Chemistry Major
Research Fellow in Cambridge, Mass. Recipient of the Hendrix Odyssey Medal for Research, 2013-14.
Current projects
I am a member of the Exploratory Biochemistry group, which is a team of experienced scientists trying to work on difficult and even so-called "undruggable" research targets. We're using whatever existing and new technologies we can come up with to try to open up some very important areas of biology where it's been hard to find useful medicines. We're working on targets against various types of cancer, neurodegenerative diseases, viral infections and other areas.
Undergraduate Research
My first research was in Dr. Goodwin's lab in the summer of 1981, when he was working on the total synthesis of maytansine. I still remember the first research reaction I ever ran (and once in a while I've actually made the same compound again since then!) Coming across reagents and reactions I did then is like visiting old friends.
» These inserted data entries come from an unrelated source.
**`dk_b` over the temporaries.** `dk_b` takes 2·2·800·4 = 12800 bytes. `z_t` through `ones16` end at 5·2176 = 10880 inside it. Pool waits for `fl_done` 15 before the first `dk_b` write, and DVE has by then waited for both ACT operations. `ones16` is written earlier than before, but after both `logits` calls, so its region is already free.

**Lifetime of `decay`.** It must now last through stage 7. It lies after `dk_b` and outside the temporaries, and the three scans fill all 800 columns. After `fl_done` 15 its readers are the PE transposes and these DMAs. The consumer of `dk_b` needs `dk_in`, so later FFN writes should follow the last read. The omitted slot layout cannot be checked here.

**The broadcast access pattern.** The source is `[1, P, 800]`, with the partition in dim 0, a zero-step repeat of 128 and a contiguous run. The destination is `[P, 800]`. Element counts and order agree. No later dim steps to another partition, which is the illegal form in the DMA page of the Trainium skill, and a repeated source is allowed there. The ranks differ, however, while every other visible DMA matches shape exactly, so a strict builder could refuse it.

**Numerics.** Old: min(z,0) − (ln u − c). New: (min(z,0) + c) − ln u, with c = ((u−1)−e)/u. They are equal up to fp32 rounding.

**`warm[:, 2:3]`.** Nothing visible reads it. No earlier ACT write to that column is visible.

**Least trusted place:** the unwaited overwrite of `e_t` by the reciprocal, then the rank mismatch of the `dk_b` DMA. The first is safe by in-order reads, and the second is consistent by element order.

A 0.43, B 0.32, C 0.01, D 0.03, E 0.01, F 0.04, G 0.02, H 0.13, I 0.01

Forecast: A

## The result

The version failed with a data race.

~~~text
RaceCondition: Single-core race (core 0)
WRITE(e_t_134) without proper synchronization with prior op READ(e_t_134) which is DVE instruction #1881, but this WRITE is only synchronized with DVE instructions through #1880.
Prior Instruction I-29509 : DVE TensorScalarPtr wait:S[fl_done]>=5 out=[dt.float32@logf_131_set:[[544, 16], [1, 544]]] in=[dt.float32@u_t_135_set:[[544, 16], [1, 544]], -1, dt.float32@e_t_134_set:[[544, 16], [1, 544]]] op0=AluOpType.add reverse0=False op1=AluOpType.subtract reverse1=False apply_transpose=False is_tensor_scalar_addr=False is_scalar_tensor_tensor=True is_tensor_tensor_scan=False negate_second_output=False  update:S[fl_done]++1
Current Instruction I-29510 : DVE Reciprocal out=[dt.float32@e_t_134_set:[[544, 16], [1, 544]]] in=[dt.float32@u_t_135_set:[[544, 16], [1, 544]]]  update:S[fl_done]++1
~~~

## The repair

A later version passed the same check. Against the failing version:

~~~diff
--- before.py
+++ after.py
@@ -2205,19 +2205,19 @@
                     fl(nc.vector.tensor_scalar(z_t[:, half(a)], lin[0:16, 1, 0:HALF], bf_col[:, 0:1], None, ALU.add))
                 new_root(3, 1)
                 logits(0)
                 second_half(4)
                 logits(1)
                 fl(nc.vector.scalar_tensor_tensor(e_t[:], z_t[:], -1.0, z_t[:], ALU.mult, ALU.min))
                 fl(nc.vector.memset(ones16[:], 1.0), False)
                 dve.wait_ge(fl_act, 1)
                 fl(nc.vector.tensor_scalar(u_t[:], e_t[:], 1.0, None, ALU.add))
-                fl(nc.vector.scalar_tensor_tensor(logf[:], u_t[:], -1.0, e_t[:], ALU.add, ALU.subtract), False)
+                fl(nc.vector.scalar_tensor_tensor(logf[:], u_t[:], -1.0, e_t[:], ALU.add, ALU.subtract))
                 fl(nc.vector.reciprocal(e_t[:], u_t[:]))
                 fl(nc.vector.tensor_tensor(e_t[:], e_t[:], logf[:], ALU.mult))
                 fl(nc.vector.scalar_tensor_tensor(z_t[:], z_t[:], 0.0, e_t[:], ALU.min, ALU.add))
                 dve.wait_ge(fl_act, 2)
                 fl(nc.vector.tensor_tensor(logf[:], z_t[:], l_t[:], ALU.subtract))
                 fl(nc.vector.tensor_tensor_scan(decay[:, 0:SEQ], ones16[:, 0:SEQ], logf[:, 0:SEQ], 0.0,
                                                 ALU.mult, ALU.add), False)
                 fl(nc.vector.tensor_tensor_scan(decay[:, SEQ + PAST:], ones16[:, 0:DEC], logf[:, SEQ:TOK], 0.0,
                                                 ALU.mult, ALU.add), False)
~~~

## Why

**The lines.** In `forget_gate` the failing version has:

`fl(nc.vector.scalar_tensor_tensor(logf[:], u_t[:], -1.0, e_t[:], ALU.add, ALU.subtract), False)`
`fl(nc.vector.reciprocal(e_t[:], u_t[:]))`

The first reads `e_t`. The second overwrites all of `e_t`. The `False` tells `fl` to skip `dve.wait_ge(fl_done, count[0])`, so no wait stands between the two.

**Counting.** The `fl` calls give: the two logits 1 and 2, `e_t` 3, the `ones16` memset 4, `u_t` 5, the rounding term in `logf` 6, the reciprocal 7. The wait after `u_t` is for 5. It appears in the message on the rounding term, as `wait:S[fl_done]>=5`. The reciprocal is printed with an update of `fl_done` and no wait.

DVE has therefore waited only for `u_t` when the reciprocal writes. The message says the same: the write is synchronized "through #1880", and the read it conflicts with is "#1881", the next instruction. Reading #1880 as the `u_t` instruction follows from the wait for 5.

How Hendrix prepared me for success
When I got to graduate school, I already knew my way around a research lab (the equipment and the general techniques). And that was a big help, but in the long run, the bigger effect of my undergraduate research was that I understood early on what scientific research is like. Not everything works! You have to be ready for that and know what you can do about it.
Future plans
I'm continuing to work on new ways to find drugs more quickly (and with a better success rate). The way we've been doing it is not going to keep medical research going at the rate we need, so there's a lot of room for good ideas.
My advice
If you find that you like research - not knowing what's going to happen in your work on any given day, being set problems that no one's ever solved (and that no one's even sure can be solved), and being the first to discover things that no one's ever known – then there's really no substitute. I have a hard time imagining doing anything else for a living!